[PROBLEM STATEMENT] Search the material for the word "moves" and copy every line in which it occurs.

[EXERCISE DATA]
*** Block opens ***
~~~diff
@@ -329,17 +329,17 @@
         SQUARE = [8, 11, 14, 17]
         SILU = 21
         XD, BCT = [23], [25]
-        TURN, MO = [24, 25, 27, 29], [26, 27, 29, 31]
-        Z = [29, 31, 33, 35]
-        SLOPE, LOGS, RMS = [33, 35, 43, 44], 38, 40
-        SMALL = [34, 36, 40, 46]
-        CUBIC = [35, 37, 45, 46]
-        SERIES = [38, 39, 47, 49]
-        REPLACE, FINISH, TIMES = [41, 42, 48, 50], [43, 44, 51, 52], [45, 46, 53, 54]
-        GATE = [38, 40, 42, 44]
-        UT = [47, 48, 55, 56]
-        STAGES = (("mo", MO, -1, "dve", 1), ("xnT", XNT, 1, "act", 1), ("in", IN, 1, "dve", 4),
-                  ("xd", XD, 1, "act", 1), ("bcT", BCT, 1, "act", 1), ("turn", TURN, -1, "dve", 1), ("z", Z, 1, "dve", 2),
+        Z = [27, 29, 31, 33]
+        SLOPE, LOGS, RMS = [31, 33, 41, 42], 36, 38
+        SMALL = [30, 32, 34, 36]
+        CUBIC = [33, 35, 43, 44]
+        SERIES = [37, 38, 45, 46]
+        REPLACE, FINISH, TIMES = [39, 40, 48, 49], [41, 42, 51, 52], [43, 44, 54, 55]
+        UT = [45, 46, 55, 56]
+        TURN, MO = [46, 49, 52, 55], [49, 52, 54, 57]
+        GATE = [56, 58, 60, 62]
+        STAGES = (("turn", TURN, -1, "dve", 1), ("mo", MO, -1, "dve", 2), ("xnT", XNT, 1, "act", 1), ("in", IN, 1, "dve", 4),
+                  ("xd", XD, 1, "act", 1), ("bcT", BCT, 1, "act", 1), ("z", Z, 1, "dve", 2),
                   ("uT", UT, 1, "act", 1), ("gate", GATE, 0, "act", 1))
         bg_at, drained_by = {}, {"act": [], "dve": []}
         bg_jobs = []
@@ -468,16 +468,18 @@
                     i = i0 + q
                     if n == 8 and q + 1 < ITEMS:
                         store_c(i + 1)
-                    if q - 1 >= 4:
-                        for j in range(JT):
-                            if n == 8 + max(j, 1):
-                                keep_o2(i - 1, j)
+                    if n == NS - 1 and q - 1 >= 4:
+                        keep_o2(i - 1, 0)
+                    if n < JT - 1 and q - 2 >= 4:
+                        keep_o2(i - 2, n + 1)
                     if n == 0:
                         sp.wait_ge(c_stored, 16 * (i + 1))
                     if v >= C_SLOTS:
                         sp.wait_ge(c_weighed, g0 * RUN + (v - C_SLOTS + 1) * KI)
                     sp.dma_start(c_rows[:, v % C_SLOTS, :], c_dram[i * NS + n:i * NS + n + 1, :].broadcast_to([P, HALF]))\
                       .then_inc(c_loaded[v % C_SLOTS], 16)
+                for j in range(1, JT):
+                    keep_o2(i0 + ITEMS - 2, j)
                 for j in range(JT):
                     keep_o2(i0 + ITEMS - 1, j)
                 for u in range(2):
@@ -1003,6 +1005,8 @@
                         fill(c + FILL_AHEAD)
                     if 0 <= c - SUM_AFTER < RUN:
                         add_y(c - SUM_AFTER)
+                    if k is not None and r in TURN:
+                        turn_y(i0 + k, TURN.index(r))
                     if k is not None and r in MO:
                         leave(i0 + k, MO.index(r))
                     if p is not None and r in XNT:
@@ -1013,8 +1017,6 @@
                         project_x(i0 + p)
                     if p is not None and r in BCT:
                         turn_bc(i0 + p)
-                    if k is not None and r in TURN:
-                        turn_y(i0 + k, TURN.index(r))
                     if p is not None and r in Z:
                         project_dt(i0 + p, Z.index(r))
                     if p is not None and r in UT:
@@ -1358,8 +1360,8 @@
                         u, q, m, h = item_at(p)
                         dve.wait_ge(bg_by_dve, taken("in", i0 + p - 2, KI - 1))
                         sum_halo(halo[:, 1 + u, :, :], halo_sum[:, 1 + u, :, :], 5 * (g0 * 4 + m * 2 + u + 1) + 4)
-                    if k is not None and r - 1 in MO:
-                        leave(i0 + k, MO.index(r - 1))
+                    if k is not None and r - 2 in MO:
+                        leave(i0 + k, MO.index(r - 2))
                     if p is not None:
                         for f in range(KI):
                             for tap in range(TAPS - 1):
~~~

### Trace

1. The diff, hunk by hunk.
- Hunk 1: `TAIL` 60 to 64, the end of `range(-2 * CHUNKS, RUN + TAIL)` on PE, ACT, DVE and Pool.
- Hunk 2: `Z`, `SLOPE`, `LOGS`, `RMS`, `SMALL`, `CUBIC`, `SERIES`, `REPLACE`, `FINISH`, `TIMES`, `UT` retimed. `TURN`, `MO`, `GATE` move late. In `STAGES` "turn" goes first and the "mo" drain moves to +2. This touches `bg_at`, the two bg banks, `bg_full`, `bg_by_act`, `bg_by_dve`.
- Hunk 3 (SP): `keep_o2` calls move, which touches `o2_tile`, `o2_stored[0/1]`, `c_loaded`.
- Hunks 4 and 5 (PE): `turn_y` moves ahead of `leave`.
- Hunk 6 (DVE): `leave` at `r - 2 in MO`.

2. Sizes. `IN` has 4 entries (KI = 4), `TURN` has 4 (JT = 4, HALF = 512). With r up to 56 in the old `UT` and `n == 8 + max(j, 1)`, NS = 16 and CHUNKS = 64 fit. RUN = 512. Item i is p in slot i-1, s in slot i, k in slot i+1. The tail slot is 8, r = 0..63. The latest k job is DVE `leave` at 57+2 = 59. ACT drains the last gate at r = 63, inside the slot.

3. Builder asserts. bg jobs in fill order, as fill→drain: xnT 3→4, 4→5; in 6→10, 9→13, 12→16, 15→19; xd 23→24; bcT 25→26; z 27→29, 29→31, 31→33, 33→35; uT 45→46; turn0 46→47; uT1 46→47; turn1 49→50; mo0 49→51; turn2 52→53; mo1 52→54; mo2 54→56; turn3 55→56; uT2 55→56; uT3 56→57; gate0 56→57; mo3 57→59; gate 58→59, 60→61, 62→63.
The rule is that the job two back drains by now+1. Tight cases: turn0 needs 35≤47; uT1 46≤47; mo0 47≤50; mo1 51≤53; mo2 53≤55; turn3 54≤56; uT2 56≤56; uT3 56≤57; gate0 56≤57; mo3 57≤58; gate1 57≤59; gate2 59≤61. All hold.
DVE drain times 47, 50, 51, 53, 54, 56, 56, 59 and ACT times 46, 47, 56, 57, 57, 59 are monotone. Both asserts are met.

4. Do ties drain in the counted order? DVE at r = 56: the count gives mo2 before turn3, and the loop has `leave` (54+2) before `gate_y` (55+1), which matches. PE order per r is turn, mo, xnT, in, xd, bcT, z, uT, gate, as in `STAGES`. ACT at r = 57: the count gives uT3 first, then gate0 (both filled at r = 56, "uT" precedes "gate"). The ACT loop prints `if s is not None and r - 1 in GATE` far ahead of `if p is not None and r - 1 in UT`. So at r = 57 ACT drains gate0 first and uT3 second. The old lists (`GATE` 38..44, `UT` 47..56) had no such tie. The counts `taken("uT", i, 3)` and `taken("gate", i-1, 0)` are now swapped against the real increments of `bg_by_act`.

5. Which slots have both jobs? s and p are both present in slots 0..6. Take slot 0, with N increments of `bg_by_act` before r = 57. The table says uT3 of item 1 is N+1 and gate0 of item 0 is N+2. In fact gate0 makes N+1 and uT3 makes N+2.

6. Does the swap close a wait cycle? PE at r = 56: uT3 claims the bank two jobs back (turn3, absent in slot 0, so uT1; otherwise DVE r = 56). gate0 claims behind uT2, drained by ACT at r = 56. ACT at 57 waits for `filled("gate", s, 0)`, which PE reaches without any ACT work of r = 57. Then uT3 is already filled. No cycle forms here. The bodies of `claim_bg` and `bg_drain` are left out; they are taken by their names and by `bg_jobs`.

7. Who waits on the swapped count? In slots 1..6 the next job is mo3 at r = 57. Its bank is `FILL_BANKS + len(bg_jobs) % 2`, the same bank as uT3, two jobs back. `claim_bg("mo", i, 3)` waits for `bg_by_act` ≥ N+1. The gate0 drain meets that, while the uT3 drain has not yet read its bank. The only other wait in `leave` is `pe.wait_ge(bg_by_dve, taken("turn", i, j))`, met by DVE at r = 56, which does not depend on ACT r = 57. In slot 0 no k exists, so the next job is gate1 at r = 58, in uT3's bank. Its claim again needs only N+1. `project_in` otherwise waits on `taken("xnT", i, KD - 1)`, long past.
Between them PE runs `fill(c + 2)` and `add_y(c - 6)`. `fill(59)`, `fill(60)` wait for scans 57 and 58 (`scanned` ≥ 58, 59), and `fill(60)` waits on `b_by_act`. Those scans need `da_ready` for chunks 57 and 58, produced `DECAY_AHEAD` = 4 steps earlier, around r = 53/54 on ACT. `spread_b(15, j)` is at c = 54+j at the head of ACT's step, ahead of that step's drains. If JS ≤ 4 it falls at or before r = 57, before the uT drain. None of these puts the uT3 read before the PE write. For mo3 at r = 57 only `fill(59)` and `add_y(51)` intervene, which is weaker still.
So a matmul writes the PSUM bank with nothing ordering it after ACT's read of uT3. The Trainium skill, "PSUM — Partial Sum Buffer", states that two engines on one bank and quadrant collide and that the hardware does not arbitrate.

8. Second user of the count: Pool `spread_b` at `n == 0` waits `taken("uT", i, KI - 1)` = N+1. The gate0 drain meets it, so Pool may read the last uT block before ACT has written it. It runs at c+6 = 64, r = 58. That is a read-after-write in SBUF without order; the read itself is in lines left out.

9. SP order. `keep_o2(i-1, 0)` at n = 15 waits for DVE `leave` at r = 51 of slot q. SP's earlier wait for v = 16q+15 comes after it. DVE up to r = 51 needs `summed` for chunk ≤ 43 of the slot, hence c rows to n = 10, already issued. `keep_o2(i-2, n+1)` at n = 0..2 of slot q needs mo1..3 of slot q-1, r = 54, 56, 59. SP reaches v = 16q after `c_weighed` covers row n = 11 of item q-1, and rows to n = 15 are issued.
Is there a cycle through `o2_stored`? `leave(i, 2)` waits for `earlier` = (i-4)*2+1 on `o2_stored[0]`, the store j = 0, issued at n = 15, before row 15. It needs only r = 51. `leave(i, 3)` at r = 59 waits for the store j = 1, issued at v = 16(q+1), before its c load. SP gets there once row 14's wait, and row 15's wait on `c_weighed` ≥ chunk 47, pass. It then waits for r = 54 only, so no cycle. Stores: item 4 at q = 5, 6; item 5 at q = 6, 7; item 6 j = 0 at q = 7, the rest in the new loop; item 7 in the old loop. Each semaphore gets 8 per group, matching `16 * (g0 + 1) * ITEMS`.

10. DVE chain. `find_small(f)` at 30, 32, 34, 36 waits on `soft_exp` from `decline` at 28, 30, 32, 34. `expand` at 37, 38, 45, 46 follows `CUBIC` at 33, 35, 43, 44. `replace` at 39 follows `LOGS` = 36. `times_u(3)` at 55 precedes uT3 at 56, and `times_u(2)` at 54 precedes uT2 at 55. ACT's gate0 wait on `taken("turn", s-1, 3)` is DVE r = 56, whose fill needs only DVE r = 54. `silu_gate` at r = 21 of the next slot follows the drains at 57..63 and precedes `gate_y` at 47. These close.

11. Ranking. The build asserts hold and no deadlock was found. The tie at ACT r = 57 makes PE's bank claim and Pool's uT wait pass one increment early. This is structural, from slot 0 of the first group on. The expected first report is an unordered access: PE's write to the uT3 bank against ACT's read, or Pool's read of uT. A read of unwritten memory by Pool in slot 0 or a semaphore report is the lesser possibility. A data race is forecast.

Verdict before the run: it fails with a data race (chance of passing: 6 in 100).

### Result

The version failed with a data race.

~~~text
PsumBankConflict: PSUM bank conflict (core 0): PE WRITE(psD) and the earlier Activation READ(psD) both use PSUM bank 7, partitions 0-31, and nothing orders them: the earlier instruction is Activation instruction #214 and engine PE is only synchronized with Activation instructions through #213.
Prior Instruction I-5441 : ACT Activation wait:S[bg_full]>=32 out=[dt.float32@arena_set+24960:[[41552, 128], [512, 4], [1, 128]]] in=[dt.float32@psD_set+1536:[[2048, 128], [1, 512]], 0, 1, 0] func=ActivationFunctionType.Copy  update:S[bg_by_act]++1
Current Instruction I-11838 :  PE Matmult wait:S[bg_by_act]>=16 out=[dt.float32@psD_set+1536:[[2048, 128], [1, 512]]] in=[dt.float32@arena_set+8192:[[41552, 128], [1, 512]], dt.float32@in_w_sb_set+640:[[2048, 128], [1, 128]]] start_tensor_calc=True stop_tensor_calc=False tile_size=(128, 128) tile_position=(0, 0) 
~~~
*** Block closes ***
[EXPECTED ANSWER]
- Hunk 2: `Z`, `SLOPE`, `LOGS`, `RMS`, `SMALL`, `CUBIC`, `SERIES`, `REPLACE`, `FINISH`, `TIMES`, `UT` retimed. `TURN`, `MO`, `GATE` move late. In `STAGES` "turn" goes first and the "mo" drain moves to +2. This touches `bg_at`, the two bg banks, `bg_full`, `bg_by_act`, `bg_by_dve`.
- Hunks 4 and 5 (PE): `turn_y` moves ahead of `leave`.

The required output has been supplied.